The sound of the album is experimental; it features the typical sounds you’d expect from the future, the kind you’d find in a sci-fi movie. Most importantly, it’s all-encompassing, immersive. That’s why 'Just Happier' is a fitting opener for the album. It’s a song that balloons, a purposeful reaching for what’s beyond.


A standout track on the album is ‘Heart Tattoo’, which Livia Rita has described as a “queer love spell”. The singer’s vocals particularly stand out here, and the song features one of the album’s more melodic tunes. “Baby, I want you tattooed on my heart”, Rita repeats at the height of the song—the culmination of an ascent that is as beautiful as it is surprising. It’s as if we’re being told that regardless of what the future holds, love will be at its centre. There are parts of this song that are familiar, like the arms of something you know and love, among an otherwise foreign, futuristic sonic landscape. It’s such a gem.


Rita infuses the next track, ‘Sunscar’, with a little jazzy twist. Their vocals here remind me a little bit of Mitski’s ‘Liquid Smooth’, the kind of voice that is both sly and desperate, the kind that implores you to listen. Its chorus is grand—much like its subject, the sun—and here, Rita pleads with us to help the sun and the natural world. I wouldn’t normally associate electronic music with climate activism, but it’s such a striking choice; there are no sounds of nature in this album. The songs are beautiful but speak often of emptiness; in ‘Fantasy’, a slow, creeping song, Rita sings about “emptiness filled with feelings”. Instead of reminding us of what’s left, we’re reminded of what the future might look like without the earth as we know it. Fuga Futura is the safe world that Livia Rita has created, but the fact that it is so devoid of the actual nature it advocates for casts a telling shadow over the music. This realism forces us to face the world as what it could become, instead of focusing on our own lifetimes.

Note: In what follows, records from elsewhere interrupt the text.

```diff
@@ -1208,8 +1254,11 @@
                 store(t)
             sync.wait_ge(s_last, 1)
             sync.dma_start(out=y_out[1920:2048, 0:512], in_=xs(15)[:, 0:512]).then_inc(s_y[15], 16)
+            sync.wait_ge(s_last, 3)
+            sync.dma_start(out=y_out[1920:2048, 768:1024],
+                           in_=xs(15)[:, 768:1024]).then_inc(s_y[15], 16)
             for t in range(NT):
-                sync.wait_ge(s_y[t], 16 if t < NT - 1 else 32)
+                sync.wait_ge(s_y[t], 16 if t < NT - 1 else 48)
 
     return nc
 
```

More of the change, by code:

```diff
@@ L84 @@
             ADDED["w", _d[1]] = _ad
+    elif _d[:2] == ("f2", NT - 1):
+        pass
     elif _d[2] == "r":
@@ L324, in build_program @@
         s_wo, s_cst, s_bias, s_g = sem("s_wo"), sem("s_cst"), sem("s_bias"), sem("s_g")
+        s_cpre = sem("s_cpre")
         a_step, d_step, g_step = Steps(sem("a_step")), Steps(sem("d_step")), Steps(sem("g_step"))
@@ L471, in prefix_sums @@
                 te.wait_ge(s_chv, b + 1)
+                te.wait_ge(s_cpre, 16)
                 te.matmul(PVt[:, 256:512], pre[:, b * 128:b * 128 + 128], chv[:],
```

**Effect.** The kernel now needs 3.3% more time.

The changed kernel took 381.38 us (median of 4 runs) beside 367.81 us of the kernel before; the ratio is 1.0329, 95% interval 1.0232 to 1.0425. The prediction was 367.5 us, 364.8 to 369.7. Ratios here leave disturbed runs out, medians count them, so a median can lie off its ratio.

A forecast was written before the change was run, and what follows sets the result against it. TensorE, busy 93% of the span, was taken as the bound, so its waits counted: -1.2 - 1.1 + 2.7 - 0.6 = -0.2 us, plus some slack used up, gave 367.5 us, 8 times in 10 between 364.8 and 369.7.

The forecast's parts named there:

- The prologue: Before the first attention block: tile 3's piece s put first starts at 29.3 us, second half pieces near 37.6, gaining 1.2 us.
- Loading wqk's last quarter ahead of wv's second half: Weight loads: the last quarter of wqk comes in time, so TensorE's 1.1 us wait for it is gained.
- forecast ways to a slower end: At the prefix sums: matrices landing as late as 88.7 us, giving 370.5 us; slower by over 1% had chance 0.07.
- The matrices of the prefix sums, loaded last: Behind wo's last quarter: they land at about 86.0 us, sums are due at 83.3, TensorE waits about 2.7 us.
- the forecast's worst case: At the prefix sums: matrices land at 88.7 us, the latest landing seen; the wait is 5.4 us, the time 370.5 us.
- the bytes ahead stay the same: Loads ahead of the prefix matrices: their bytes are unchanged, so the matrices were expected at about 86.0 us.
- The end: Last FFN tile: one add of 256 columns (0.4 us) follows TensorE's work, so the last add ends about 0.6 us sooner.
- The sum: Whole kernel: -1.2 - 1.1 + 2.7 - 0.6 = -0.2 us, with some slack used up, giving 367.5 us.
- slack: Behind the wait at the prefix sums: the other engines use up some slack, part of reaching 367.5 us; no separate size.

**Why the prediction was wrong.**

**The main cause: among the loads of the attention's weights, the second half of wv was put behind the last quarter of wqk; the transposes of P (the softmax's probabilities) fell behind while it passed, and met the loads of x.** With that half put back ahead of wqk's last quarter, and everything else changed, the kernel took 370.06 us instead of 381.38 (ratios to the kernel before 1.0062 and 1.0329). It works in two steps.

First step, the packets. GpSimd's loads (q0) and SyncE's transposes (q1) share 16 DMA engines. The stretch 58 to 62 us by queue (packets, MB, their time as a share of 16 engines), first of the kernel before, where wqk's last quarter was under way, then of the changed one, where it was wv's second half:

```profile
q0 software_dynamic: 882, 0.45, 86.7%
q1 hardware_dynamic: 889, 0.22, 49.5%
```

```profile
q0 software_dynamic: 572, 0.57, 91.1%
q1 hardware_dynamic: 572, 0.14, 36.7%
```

“I wanted to climb Himalaya / but with you I was happy on a hill,” Rita sings on ‘Dead Angel’, a song that I’ll be thinking about for a while. The opening instrumental of the song sounds like a void, or a computer error, or just something gone wrong; the rest of it aptly catalogues the empty landscape of a heart after being broken. “Dead Angel” happens to be the longest track on Fuga Futura, and the space it’s been given is well-deserved. I love the way it details not only the pain, but the recovery from it. “The wind is playing with my hair”, Rita sings. “It’s my new lover for now.” For all the pained lovers in the world, the earth still remains.

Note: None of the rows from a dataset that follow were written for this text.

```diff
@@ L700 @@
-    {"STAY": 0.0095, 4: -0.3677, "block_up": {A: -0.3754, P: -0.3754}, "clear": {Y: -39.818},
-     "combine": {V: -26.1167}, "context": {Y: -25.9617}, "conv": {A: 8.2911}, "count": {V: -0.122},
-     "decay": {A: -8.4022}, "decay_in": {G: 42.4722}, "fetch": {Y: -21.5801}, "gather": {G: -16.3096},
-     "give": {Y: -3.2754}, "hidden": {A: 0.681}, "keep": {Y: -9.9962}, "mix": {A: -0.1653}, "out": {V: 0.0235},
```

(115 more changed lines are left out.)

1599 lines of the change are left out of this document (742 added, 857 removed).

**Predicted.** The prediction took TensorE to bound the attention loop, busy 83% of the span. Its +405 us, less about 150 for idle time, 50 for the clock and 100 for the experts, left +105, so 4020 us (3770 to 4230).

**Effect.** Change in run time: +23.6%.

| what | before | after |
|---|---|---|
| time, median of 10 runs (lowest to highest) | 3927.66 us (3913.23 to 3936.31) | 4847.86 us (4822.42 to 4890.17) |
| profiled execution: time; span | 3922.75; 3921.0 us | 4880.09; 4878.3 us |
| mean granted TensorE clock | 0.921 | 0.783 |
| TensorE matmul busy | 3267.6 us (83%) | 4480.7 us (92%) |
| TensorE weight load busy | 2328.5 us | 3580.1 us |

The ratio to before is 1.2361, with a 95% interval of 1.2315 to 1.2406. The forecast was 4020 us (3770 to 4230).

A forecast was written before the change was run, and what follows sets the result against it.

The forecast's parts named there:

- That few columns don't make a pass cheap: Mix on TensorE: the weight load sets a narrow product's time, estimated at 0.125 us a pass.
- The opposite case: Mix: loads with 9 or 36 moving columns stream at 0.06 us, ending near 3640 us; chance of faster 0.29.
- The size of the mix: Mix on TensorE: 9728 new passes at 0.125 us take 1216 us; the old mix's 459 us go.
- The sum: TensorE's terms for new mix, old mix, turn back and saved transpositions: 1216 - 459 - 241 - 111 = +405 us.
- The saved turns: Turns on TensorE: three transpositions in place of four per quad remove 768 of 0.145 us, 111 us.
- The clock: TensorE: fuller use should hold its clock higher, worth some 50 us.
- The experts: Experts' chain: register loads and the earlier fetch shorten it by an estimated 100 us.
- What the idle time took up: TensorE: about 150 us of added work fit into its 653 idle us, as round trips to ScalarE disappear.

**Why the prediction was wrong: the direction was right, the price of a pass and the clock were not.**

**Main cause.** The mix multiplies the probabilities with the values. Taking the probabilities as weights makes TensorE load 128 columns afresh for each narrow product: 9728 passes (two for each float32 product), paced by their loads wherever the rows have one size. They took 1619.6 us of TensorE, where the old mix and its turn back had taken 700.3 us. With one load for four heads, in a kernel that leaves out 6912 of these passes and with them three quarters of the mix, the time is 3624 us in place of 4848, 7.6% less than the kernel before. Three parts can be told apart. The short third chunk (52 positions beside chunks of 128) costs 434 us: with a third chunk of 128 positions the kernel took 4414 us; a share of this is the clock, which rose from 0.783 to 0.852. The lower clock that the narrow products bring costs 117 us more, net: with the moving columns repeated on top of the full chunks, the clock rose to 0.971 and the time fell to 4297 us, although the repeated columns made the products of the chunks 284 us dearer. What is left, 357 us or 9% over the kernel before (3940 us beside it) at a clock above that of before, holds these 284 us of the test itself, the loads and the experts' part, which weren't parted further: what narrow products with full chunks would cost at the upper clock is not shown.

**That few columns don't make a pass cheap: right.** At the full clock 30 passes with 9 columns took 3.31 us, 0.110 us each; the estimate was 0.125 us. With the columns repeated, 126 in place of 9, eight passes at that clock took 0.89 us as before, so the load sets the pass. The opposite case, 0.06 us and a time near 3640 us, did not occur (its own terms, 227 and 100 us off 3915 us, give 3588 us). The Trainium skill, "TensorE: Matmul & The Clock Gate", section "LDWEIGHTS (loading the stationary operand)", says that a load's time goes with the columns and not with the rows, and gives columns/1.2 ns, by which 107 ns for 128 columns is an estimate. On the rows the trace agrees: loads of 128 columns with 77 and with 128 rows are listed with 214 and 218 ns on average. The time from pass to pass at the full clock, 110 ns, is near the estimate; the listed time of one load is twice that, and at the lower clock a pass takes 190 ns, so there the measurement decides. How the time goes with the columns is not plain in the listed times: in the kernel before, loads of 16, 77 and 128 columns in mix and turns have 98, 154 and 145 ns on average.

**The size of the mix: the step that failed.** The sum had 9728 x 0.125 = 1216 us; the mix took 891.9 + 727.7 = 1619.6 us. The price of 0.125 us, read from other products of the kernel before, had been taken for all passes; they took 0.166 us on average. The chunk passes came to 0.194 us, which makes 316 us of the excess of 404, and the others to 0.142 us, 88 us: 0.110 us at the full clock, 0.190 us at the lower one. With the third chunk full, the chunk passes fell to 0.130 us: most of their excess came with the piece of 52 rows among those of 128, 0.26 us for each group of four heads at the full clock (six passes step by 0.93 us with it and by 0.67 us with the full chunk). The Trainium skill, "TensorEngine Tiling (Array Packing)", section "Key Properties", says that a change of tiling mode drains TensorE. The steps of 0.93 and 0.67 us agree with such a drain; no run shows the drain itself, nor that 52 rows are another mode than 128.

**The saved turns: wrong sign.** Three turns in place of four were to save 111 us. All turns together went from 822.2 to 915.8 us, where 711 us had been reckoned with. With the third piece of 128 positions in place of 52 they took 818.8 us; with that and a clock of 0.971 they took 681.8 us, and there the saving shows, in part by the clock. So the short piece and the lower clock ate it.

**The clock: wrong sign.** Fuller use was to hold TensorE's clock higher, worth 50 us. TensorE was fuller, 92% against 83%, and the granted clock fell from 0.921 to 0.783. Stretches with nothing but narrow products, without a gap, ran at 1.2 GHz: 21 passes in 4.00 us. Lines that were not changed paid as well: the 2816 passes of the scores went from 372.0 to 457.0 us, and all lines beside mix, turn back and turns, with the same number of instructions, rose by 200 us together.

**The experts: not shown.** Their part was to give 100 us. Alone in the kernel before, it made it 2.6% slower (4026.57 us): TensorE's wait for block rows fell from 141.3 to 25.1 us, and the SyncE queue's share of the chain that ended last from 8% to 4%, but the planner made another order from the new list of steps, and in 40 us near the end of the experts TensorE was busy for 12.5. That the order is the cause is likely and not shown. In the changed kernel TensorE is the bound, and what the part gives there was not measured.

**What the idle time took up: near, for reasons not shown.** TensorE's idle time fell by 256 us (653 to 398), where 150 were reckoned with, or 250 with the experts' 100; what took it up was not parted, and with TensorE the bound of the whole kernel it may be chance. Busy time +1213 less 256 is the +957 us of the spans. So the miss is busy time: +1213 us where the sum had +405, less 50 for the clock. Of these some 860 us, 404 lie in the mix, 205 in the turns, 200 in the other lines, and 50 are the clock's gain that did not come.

The album’s title track is an intriguing one. It transcends the boundaries of time: “I want to feel you, who we are, here, now, young in old times/Appetite of beating hearts, and passing lives and blinking eyes”. It’s by far the most hopeful song on the album, and hope is the perfect place to end on. Much like the opening song, it blooms. It is not just reaching for the future. It’s inviting you to come along, too.

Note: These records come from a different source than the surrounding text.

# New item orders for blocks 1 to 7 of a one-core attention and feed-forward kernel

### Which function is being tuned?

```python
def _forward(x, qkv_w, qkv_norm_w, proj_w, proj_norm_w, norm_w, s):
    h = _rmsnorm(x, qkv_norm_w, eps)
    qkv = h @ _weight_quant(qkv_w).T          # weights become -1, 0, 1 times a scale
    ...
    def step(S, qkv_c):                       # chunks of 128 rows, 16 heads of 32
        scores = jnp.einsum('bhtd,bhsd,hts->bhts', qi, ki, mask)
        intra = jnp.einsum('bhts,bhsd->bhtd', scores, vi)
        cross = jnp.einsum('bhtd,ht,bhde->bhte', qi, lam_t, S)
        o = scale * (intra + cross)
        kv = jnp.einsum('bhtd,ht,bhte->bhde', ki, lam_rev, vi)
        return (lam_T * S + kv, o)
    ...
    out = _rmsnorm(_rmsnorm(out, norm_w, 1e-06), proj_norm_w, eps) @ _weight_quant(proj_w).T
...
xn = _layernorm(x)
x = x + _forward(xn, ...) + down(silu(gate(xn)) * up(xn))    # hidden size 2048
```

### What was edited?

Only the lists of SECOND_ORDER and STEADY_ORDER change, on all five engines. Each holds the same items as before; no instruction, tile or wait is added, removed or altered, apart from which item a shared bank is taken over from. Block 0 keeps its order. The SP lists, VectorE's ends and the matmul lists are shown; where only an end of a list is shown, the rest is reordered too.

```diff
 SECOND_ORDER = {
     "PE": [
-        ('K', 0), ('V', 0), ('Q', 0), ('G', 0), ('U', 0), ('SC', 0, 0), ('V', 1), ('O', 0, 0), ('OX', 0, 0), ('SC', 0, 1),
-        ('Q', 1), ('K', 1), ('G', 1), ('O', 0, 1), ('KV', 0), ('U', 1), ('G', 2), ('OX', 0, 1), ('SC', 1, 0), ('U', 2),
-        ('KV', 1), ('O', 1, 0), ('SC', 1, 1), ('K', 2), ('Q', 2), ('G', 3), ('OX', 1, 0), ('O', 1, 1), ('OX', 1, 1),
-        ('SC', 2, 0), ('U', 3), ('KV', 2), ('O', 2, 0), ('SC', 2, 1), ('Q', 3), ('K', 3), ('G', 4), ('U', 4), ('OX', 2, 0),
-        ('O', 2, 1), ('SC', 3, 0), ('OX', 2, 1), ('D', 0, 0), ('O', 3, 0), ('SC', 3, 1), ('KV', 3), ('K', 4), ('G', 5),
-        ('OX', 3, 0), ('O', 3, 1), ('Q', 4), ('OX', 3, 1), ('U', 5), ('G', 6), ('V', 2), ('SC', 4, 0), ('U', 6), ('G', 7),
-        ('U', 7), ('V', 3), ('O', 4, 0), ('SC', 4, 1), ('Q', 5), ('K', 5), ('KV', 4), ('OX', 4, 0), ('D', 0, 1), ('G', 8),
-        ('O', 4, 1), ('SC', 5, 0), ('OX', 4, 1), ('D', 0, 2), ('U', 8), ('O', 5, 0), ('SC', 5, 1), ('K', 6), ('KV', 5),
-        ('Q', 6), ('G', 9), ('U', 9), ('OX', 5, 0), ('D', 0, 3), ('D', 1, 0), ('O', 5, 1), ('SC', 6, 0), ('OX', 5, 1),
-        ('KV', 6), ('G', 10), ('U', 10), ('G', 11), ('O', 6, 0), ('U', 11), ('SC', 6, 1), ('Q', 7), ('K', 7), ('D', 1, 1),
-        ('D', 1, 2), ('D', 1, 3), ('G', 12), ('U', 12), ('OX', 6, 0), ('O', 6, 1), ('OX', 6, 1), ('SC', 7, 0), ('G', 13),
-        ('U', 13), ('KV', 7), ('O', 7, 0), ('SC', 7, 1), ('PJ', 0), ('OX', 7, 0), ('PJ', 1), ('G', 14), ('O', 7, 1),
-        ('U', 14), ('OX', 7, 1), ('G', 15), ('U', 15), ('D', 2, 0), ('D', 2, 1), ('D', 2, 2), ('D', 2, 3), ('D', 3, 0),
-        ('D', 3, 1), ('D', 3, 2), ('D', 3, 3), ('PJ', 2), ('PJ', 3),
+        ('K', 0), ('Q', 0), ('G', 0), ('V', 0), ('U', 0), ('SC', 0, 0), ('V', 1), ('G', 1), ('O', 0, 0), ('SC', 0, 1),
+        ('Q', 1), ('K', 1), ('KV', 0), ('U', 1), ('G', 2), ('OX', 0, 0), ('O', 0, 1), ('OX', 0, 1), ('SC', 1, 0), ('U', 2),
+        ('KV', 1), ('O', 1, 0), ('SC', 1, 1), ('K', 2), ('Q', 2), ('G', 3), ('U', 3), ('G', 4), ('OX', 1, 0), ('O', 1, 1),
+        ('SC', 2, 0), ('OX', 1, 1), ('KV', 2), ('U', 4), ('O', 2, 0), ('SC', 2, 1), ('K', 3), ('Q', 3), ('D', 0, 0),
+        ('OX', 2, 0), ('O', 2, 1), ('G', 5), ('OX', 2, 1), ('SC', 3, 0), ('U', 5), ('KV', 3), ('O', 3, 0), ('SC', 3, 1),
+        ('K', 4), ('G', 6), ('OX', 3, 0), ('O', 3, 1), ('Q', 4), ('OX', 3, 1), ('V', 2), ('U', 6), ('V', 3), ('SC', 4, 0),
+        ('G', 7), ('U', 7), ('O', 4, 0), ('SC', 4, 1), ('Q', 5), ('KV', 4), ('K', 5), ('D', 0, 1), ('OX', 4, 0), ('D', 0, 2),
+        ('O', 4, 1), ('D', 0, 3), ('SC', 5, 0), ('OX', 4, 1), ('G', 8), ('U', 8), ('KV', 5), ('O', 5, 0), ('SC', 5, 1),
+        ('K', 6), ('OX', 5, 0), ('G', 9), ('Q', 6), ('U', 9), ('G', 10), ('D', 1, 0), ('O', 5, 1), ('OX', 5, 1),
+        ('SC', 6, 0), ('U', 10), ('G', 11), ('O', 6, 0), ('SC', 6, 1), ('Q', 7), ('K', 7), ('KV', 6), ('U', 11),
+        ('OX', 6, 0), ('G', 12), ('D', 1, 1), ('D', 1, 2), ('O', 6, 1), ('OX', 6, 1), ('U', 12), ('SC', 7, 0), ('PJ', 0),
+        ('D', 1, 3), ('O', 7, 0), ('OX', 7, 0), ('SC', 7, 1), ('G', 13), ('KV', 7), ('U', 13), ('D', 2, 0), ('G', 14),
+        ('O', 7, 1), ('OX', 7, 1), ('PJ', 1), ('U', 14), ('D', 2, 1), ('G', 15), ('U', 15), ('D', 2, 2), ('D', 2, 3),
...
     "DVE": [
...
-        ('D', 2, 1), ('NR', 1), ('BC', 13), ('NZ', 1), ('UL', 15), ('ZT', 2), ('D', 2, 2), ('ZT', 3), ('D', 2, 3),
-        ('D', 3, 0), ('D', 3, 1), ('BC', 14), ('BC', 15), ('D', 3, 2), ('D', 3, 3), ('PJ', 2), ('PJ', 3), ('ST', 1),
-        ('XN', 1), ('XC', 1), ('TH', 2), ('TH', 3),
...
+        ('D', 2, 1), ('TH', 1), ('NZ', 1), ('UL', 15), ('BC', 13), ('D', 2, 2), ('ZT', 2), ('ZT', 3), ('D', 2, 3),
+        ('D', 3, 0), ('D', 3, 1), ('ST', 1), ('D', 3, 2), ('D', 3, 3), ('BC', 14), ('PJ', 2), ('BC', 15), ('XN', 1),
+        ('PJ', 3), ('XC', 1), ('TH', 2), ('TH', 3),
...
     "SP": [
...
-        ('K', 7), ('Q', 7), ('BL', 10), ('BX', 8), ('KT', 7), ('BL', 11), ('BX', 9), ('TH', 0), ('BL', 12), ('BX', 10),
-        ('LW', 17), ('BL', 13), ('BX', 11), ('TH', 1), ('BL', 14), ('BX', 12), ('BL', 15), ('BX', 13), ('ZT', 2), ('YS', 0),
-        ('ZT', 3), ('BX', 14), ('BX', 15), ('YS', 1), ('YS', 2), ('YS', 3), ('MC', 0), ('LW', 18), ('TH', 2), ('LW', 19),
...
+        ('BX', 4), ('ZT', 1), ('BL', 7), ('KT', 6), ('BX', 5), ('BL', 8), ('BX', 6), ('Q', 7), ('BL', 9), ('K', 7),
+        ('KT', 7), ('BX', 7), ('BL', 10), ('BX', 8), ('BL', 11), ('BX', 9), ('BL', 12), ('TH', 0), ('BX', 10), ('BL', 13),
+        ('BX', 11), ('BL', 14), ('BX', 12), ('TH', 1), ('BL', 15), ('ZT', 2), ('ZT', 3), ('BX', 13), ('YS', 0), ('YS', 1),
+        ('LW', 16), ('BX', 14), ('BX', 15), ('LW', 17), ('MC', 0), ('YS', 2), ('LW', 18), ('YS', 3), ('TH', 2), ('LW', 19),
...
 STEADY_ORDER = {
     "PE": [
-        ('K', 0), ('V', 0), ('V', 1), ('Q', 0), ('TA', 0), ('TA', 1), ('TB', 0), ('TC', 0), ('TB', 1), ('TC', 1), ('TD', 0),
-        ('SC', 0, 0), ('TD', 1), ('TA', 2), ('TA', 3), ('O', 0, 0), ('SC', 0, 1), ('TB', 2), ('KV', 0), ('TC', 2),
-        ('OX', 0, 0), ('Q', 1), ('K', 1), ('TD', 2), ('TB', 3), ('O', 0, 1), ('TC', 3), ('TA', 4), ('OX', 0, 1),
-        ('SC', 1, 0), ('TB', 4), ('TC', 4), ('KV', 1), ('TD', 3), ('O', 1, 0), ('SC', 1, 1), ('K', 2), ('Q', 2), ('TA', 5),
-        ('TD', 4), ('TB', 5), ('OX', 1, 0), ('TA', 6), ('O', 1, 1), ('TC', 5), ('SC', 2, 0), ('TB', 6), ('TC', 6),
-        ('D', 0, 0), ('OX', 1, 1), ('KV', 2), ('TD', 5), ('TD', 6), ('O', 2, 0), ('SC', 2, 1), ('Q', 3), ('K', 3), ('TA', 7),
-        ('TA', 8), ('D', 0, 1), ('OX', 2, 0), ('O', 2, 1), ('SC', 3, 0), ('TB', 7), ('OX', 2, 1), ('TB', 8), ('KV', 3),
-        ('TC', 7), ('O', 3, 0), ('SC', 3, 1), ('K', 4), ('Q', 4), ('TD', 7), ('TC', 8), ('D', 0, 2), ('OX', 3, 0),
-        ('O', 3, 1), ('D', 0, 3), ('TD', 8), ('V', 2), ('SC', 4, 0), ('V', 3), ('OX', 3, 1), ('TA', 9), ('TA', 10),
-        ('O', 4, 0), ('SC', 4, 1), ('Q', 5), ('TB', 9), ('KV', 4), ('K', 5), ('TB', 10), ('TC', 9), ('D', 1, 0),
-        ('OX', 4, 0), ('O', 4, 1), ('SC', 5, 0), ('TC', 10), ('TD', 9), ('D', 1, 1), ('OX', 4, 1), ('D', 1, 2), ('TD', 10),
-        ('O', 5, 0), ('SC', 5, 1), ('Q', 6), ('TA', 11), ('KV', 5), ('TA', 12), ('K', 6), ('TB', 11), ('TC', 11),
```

Livia Rita sells game cards on their website, each card relating to one of their songs. It’s interesting to think about how this makes this future—the mystical realm of Fuga Futura—feel more tangible and real. We might think of how cards are often traded or shared and how these cards are inviting us to participate in those communal gestures. At the core of all their projects, I think, is community. We are better people because of our friends and family and partners, and everything in the world that there is to love. “Bodies go where minds can go”, Livia Rita sings on the title track. The future is fuzzy, reachable at the moment only through predictions and dreams. But if we keep looking, that future world might appear. Livia Rita’s work seems to tell us to enter into what is empty to make it full of only the things we love, and which love us in return.